Dataset records:
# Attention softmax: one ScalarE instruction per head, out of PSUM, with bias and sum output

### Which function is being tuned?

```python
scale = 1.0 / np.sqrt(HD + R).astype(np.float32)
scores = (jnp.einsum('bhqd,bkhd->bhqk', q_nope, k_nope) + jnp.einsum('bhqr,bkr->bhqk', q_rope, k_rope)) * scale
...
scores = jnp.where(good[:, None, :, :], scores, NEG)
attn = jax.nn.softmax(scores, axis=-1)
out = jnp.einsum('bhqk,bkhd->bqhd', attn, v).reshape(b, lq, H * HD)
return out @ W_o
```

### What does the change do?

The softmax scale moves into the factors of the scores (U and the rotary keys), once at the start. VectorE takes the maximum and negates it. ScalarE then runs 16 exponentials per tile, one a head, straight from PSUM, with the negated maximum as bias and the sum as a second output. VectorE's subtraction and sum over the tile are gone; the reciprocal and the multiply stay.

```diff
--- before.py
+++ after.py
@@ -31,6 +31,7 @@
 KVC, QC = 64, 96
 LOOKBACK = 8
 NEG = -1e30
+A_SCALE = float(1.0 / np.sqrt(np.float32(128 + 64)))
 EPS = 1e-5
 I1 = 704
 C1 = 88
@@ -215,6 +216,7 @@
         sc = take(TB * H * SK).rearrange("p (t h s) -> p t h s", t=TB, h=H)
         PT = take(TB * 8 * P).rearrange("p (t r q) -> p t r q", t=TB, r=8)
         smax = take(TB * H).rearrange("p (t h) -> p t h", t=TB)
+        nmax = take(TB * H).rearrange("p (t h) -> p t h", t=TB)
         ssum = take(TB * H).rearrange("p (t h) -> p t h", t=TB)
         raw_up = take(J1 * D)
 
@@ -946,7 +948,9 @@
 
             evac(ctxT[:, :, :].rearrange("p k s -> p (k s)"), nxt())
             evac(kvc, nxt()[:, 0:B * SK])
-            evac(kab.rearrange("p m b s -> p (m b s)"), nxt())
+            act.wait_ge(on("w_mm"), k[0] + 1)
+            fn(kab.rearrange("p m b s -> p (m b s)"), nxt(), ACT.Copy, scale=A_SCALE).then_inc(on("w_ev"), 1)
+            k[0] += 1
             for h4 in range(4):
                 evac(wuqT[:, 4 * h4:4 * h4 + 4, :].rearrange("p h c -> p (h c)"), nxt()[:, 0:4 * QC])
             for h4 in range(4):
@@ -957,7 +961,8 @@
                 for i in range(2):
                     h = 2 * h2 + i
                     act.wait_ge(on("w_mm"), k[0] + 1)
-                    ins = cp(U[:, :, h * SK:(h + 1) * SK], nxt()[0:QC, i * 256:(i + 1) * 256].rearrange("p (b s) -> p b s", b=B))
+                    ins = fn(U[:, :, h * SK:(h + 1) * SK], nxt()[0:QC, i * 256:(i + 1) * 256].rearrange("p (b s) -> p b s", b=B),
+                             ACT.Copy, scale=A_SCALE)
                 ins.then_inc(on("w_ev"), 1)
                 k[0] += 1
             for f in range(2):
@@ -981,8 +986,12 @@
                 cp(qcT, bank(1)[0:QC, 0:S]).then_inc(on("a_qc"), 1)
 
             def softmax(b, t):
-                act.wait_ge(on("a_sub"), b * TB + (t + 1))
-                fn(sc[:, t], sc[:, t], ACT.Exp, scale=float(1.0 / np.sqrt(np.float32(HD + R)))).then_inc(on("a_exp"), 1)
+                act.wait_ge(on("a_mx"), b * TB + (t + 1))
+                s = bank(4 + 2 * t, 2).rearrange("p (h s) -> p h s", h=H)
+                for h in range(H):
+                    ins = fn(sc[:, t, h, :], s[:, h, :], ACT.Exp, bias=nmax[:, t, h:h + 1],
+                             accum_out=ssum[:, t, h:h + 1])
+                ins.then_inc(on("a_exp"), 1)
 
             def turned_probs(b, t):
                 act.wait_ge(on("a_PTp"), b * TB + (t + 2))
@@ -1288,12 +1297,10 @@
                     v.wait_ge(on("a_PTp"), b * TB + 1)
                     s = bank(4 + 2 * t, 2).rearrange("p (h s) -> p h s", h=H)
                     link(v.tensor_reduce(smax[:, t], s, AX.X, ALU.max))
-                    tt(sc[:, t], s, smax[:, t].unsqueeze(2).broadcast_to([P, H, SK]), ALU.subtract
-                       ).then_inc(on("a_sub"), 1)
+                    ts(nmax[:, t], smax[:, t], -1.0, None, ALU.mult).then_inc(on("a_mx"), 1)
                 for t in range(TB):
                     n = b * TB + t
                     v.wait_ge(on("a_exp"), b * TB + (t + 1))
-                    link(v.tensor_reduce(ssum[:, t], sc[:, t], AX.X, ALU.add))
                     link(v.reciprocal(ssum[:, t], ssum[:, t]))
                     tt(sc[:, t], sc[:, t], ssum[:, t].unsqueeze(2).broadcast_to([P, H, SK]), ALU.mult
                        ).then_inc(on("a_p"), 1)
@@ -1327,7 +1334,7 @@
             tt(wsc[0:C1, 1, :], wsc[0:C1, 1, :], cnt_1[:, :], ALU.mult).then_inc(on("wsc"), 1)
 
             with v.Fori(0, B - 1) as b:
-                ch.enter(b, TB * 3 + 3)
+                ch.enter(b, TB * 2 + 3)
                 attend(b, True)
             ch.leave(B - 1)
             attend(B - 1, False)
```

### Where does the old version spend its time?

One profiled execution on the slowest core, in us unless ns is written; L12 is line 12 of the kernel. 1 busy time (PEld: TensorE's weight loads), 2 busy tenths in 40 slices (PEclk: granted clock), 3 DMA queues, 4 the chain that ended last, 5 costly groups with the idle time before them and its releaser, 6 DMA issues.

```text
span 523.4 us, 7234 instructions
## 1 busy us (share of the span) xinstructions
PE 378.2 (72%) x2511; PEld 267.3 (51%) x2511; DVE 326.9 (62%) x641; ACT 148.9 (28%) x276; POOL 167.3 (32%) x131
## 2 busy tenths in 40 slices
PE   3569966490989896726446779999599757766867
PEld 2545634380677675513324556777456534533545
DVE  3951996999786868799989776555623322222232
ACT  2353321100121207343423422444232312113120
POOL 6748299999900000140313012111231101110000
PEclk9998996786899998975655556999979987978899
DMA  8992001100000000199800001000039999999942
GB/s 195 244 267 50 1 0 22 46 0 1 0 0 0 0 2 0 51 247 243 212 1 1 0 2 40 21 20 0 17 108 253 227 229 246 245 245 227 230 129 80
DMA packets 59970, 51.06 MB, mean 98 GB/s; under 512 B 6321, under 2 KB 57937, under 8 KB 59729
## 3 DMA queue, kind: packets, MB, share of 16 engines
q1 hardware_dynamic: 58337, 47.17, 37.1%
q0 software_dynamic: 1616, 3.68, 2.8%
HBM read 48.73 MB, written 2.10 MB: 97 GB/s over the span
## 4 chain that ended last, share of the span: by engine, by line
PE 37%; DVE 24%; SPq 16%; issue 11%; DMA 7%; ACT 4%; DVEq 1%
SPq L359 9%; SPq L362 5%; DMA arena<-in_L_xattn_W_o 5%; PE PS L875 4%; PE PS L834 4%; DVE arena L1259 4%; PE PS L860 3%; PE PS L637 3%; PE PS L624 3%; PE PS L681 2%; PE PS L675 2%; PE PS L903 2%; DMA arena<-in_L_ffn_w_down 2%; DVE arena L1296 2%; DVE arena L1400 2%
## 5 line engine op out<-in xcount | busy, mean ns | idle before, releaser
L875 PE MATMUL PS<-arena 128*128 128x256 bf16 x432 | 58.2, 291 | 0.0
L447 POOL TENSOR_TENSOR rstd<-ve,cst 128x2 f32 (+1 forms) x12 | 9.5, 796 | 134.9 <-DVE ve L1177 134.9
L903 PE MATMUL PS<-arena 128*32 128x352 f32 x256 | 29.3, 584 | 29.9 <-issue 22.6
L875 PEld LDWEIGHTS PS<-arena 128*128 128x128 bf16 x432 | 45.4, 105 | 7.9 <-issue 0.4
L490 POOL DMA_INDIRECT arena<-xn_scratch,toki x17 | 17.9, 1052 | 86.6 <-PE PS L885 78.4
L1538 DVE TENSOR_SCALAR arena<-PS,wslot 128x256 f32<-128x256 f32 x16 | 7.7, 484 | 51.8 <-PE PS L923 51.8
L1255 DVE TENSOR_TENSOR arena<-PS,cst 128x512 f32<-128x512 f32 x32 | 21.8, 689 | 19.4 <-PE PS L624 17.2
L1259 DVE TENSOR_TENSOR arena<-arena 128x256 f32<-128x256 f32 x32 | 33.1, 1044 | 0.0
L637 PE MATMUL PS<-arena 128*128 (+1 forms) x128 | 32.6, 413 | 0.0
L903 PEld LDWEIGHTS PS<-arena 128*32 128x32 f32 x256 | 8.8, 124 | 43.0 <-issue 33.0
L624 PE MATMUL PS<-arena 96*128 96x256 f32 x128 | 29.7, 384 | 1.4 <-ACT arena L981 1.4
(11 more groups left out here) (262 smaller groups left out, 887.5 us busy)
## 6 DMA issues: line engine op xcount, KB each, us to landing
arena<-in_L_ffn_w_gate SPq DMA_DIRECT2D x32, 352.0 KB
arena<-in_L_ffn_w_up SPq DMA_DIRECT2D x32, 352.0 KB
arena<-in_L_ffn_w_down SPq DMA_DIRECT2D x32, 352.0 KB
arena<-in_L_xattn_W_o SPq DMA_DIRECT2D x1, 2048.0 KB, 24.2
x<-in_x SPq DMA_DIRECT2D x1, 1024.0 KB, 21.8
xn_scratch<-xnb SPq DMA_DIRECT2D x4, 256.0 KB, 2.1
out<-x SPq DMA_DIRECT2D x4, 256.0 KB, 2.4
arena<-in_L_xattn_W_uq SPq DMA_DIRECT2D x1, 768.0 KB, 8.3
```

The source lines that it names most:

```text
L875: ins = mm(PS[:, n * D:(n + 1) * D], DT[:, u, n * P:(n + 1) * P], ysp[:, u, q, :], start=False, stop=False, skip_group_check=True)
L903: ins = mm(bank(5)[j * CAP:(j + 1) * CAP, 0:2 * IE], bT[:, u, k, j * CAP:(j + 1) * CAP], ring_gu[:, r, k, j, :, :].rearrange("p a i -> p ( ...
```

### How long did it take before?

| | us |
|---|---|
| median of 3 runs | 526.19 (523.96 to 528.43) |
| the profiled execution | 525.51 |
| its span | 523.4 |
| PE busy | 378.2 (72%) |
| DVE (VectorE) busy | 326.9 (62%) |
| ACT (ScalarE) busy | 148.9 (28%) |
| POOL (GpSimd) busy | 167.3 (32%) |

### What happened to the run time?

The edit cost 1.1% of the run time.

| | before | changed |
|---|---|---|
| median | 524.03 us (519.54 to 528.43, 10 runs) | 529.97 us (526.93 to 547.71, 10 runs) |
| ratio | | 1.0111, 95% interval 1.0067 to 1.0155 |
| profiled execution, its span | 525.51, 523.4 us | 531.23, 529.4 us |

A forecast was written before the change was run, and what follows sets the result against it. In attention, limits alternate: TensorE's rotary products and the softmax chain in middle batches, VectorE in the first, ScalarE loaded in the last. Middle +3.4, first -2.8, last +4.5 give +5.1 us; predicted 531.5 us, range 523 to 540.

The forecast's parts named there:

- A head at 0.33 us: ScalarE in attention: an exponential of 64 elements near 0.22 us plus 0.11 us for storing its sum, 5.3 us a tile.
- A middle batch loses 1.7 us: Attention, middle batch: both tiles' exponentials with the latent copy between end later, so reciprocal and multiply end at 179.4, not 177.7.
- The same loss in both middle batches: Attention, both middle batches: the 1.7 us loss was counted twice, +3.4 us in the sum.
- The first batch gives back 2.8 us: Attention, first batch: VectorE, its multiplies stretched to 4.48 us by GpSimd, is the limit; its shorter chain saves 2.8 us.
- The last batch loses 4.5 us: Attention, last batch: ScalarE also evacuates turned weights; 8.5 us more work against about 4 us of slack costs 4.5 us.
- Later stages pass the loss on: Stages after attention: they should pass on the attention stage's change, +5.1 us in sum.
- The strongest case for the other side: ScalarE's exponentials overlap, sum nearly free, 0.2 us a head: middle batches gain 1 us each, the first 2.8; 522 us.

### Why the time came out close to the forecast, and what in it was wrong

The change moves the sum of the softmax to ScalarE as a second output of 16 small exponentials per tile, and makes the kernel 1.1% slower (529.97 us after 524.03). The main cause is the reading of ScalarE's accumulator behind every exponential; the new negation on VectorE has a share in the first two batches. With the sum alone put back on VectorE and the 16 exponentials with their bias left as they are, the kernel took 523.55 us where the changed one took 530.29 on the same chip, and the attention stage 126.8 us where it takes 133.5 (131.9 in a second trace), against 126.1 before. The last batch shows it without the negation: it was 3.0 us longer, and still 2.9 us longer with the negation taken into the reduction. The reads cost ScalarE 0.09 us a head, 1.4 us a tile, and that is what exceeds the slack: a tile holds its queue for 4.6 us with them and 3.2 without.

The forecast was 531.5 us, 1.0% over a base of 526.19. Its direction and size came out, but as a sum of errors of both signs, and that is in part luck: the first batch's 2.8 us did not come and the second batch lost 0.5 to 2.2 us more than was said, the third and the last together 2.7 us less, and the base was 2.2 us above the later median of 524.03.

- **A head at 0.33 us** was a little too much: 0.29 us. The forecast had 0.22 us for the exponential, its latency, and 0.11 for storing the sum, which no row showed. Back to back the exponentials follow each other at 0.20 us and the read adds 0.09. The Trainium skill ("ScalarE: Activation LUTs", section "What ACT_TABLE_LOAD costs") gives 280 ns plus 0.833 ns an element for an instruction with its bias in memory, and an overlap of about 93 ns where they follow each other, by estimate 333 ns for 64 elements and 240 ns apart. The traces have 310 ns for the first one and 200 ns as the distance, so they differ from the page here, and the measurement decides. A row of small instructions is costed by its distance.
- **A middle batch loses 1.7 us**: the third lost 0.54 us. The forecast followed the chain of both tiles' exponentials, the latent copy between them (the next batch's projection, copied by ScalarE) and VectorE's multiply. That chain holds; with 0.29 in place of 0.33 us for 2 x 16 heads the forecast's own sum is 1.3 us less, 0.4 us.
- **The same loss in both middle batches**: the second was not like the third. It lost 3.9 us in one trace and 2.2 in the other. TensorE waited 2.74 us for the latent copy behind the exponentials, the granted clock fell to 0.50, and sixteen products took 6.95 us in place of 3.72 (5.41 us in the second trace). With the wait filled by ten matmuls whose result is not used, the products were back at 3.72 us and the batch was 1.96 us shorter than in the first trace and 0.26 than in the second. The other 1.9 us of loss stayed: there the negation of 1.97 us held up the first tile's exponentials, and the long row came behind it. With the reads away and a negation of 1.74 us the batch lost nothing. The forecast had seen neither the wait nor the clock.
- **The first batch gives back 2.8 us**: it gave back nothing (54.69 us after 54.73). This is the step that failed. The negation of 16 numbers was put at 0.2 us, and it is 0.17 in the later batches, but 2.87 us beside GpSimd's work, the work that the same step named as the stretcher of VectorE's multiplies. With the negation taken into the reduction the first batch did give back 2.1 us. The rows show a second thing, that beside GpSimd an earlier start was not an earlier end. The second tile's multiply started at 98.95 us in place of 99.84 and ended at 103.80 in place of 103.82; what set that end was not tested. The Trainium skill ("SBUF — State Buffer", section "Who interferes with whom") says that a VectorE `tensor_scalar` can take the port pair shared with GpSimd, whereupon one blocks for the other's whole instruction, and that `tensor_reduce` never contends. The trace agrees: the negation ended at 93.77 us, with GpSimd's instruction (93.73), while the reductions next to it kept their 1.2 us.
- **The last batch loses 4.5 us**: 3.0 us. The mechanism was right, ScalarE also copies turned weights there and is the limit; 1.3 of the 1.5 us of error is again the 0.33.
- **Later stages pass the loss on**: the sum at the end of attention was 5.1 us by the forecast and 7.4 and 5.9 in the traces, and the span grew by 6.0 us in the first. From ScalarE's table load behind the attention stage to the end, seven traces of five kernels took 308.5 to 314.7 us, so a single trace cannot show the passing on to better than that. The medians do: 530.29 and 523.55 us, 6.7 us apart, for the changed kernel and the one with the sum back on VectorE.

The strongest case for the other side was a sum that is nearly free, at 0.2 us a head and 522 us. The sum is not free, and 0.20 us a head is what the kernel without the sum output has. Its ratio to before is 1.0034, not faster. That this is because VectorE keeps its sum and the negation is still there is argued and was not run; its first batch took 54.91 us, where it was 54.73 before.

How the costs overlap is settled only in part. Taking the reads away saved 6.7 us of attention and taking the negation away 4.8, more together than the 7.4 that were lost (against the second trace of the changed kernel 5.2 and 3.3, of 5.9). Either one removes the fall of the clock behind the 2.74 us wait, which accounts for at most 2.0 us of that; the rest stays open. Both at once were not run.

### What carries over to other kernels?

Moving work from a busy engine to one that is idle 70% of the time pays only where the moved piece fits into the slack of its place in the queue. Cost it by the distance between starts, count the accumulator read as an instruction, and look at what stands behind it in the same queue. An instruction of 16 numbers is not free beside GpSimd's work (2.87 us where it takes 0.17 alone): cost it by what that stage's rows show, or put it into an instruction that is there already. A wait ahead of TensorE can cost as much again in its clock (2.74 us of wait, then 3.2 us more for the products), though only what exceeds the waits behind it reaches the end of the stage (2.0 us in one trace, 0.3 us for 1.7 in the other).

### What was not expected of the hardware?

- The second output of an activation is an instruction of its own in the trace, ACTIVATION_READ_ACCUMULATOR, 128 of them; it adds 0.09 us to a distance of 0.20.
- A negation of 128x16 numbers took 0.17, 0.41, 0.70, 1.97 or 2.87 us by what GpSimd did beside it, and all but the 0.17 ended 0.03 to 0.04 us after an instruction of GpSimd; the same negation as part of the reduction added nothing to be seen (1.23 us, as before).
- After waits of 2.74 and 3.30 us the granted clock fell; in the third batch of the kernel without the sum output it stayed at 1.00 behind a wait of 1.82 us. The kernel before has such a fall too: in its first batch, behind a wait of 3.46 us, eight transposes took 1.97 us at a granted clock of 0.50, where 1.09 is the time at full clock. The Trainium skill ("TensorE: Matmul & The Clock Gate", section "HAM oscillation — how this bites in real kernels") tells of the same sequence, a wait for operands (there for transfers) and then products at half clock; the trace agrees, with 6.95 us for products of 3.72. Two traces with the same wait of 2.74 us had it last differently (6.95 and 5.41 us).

**Directions for this task:**
Tell how many lines in the entries above include the string "left", and write nothing but the number.

**Problem solution:**
2